Александр засмеялся. Катя в один прыжок подскочила к нему и повисла на шее. Это был испытанный приём, действующий, как правило, безотказно.
— Ну я прошу, умоляю, брошусь на колени, ради всего святого...
Губы её в промежутках меж мольбами искали его губ, их зажигательность была неотразима. И всё закончилось так, как заканчивалось обычно — на ложе любви.
Остыв, он спросил её:
— Ну, каковы твои и мои тайные доброжелатели? Подали они знак?
Вместо ответа она протянула ему листок голубой бумаги.
«...Я имел честь сообщить высокому собранию милостивое слово Его Величества. Оно было воспринято с восторгом. В знак полного и всеобъемлющего покорства высочайшей воле... чёрные фигуры склонились в низком поклоне с пением гимна «Боже, Царя храни». После этого было приступлено к обсуждению планов действий.
Соблюдая ритуал, лигеры под водительством главных особ, друг за другом в обусловленном порядке проследовали в Особый тайный кабинет. Двери за ними затворились. В кабинете, где вдоль стен висели геральдические знаки, принимались самые важные решения... Всё, что там было решено, имеет силу закона... Скорей Нева потечёт вспять, в Ладогу, нежели не будут исполнены принятые здесь решения.
Вот, мадам, описание наших ритуалов, в коих есть нечто от тайных масонских собраний, но именно это свидетельствует о благородстве и неотменимости наших намерений...»
Он читал, шевеля губами. Наконец, оторвавшись, положил бумагу на столик у изголовья. Губы его сложились в саркастическую усмешку.
— Что бы ты ни говорила, моя несравненная Катя, но это всего лишь игра взрослых, изнемогших от безделья людей в тайны и заговоры. От масонов тоже не было проку. Не будет проку и от наших доброжелателей, скрывавшихся за четырьмя буквами — ТАСЛ.
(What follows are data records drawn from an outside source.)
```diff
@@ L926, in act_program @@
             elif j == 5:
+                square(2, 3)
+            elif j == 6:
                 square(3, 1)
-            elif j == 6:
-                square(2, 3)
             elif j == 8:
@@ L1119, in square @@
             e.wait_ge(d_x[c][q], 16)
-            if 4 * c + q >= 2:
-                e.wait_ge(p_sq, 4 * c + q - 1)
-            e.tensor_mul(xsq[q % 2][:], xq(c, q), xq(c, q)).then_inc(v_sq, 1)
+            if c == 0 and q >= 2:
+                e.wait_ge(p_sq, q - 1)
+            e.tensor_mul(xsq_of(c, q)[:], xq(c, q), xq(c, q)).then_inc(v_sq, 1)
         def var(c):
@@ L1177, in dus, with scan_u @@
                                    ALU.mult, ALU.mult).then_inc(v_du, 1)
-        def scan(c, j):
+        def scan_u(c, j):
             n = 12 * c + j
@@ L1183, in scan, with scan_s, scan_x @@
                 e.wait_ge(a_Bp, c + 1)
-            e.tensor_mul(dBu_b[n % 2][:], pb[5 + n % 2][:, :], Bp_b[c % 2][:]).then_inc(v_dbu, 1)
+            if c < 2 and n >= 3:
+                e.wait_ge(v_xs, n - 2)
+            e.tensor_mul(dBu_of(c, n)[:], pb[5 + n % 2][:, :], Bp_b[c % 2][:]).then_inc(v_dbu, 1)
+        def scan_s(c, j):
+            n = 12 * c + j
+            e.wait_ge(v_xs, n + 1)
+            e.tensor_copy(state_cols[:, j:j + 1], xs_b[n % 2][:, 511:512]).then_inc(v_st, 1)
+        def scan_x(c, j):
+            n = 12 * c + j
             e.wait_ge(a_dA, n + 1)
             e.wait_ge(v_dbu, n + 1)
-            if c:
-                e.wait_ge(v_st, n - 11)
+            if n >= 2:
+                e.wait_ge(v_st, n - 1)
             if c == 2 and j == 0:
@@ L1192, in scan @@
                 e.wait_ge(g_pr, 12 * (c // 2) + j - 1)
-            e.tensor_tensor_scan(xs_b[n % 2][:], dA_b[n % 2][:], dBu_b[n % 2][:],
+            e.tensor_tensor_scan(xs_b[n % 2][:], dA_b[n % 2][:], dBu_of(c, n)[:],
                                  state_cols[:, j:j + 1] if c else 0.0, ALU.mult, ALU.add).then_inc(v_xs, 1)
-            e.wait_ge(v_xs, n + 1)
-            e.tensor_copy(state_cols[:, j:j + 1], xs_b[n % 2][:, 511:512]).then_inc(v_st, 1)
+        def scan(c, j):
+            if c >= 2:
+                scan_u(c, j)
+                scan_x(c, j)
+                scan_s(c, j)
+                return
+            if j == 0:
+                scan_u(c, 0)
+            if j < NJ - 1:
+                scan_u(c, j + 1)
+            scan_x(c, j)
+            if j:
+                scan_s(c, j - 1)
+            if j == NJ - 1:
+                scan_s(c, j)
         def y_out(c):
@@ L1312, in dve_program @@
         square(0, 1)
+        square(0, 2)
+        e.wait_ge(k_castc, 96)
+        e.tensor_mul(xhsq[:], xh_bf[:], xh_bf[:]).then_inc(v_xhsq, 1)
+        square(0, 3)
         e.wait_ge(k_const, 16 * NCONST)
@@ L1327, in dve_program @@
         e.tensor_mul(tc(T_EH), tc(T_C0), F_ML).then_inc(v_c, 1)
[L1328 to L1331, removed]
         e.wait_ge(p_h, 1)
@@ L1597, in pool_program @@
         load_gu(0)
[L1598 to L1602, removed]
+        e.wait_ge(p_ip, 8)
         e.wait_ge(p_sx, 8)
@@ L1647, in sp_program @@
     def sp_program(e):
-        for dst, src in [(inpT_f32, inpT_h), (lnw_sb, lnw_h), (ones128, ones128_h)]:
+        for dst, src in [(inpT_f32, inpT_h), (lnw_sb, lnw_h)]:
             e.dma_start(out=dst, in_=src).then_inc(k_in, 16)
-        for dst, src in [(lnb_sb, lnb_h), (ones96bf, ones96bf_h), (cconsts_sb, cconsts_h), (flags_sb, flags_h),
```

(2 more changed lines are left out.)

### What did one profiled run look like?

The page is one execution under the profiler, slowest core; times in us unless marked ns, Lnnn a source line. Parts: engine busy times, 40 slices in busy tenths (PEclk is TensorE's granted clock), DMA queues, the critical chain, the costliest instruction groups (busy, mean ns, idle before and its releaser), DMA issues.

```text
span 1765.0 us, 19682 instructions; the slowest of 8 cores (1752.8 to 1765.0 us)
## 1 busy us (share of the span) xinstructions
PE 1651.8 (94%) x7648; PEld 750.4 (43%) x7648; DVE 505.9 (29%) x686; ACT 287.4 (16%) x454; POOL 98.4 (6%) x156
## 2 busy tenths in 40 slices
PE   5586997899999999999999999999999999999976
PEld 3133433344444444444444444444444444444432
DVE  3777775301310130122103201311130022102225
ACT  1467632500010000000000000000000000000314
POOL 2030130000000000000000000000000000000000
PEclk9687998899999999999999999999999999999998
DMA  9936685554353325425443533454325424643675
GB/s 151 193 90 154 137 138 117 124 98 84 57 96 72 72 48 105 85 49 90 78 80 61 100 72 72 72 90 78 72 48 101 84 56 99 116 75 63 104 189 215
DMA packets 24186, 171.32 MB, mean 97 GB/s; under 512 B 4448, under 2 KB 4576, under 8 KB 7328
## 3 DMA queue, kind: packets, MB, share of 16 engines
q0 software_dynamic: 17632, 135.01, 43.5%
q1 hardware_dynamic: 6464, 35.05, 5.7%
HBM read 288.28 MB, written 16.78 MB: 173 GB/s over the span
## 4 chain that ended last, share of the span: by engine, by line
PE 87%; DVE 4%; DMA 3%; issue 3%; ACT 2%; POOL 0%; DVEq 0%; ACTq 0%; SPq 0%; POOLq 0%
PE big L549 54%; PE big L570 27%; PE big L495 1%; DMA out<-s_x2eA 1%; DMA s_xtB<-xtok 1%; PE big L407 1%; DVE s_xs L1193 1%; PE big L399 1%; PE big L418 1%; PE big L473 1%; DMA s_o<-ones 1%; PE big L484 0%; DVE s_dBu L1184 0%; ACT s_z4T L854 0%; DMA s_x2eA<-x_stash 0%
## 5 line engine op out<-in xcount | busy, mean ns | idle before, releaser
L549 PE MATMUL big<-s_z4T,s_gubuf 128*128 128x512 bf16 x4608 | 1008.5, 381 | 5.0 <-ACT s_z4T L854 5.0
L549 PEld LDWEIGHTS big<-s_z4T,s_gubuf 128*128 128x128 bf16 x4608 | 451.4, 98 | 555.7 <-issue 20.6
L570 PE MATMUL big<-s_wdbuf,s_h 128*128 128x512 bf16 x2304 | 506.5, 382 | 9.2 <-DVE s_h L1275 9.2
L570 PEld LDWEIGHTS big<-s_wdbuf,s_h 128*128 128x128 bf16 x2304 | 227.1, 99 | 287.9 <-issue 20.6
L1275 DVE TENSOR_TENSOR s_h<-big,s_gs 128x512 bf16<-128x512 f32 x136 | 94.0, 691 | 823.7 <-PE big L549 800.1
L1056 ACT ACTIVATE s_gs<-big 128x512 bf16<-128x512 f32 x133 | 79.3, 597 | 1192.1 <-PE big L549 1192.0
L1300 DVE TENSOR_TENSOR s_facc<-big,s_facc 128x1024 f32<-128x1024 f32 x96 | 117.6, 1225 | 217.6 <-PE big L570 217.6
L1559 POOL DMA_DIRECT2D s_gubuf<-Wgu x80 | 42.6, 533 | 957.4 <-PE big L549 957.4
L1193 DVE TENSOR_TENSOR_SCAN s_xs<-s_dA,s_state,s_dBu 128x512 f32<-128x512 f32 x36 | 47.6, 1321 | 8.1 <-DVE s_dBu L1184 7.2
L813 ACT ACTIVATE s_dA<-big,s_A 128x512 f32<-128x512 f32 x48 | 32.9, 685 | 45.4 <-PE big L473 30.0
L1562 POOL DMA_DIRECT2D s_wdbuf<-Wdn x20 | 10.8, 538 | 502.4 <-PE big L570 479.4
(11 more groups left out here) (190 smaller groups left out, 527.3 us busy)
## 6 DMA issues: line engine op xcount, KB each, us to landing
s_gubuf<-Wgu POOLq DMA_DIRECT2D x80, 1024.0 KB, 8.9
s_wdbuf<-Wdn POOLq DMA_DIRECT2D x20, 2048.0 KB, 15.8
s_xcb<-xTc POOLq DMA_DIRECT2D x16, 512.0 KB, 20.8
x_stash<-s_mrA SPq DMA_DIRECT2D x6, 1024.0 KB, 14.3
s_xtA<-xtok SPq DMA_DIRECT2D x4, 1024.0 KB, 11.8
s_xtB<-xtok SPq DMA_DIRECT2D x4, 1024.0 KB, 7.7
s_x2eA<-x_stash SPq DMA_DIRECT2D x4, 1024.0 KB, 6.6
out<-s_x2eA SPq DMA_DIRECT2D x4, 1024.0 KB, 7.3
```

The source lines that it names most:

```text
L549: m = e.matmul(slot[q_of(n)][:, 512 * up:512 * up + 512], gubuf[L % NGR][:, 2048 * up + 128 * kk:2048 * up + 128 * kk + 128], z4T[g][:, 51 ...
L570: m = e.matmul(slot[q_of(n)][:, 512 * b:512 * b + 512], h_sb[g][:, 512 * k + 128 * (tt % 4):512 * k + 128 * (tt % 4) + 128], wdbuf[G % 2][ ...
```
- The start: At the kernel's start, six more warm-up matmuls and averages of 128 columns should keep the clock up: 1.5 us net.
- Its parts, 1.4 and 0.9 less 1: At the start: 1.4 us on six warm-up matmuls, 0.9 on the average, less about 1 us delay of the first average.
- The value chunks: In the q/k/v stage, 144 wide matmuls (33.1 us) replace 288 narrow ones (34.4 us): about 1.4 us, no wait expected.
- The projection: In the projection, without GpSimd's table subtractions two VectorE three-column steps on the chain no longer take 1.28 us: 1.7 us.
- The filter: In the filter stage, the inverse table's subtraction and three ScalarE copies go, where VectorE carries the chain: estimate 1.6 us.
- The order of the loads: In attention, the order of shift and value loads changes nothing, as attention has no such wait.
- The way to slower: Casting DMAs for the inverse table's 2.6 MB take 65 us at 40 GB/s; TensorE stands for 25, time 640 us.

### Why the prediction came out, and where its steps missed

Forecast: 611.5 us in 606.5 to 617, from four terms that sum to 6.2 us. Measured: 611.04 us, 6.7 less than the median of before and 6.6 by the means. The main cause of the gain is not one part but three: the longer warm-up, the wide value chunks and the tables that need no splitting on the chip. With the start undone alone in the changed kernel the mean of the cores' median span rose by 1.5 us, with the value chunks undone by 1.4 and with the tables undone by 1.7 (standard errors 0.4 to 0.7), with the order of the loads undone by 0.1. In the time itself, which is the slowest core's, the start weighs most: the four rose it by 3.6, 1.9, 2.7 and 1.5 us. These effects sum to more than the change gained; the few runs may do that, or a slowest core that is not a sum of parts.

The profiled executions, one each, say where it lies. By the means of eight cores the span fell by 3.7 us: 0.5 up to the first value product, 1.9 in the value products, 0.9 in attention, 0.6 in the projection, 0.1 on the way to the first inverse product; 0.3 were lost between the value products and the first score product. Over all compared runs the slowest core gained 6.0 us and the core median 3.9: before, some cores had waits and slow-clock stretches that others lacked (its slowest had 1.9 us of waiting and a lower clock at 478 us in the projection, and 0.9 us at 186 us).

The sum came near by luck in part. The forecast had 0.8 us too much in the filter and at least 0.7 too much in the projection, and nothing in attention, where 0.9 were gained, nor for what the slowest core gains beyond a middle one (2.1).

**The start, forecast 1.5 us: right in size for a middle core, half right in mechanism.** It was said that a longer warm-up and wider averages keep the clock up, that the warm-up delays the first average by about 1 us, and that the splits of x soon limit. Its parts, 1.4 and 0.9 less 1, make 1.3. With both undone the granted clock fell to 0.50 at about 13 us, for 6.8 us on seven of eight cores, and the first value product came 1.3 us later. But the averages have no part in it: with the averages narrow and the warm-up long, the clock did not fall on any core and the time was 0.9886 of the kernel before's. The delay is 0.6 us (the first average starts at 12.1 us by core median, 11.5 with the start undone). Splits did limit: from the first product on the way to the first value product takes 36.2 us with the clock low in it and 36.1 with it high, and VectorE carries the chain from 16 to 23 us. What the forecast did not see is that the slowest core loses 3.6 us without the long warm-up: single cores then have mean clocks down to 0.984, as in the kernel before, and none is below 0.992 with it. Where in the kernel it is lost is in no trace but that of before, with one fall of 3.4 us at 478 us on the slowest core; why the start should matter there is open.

— А я верю и надеюсь, что их усилия смогут оборонить моего государя от злодейских покушений.
— Дай Бог, дай Бог, я готов им всемерно покровительствовать, хотя покровительствовать людям, скрывающим свои имена и вообще неведомых, как ты понимаешь, трудно, даже невозможно.
— Им достаточно доброго слова вашего величества.
— За добрым словом дело не станет.
Проходили дни за днями в привычных занятиях, и таинственный крест на жёлтой столовой мало-помалу выветривался из памяти. Бог с ним, с крестом, а обычный распорядок завтраков, ужинов и обедов неотменим. Непременно в кругу семьи. Законной, разумеется.
Время от времени государь наведывался к супруге. Она уже не вставала. Болезнь вытянула из неё все соки. В этой высохшей сморщенной старухе Александр с трудом узнавал ту, которая так восхищала его красотой, изяществом, свежестью всего облика.
Отдать родственный долг умирающей приехал её брат принц Александр Гессенский и его сын, тоже Александр Баттенбергский, принц Болгарии.
В окружении Александров присутствовали и наследник цесаревич, и брат царя Константин Николаевич, государь беседовал с гостями в своём кабинете, готовясь перейти в жёлтую столовую, где завершались последние приготовления к трапезе.
— Мари с трудом узнала меня, — принц выглядел расстроенным. — Бедная, она обречена.
— Врачи настаивали на продлении её лечения в Канне, — сказал Александр, — но она настояла на возвращении. Она сказала мне: «Я хочу умереть дома, среди своих детей». У неё уже нет иллюзий...
— Иллюзии? А у кого они есть? Скорей аллюзии, — невесело пошутил Константин Николаевич.
— Нет, Костя. Вера всё-таки нужна, какова она бы ни была. И я склонен не расстава...
Страшный грохот прервал его слова. Задрожали стены, содрогнулась мебель, погасло освещение...
— Я прошу оставаться на своих местах. Сейчас слуги внесут лампы, — проговорил Александр прерывистым голосом. — Я пойду выясню, что случилось.
— Я с тобой, брат, — предложил Константин Николаевич. — Дай Бог, продолжения не будет.
По коридору, натыкаясь на стены, брели перепуганные камердинеры.
— Эй, кто тут есть, — гаркнул Александр. — Немедленно зажгите лампы и внесите их в мой кабинет.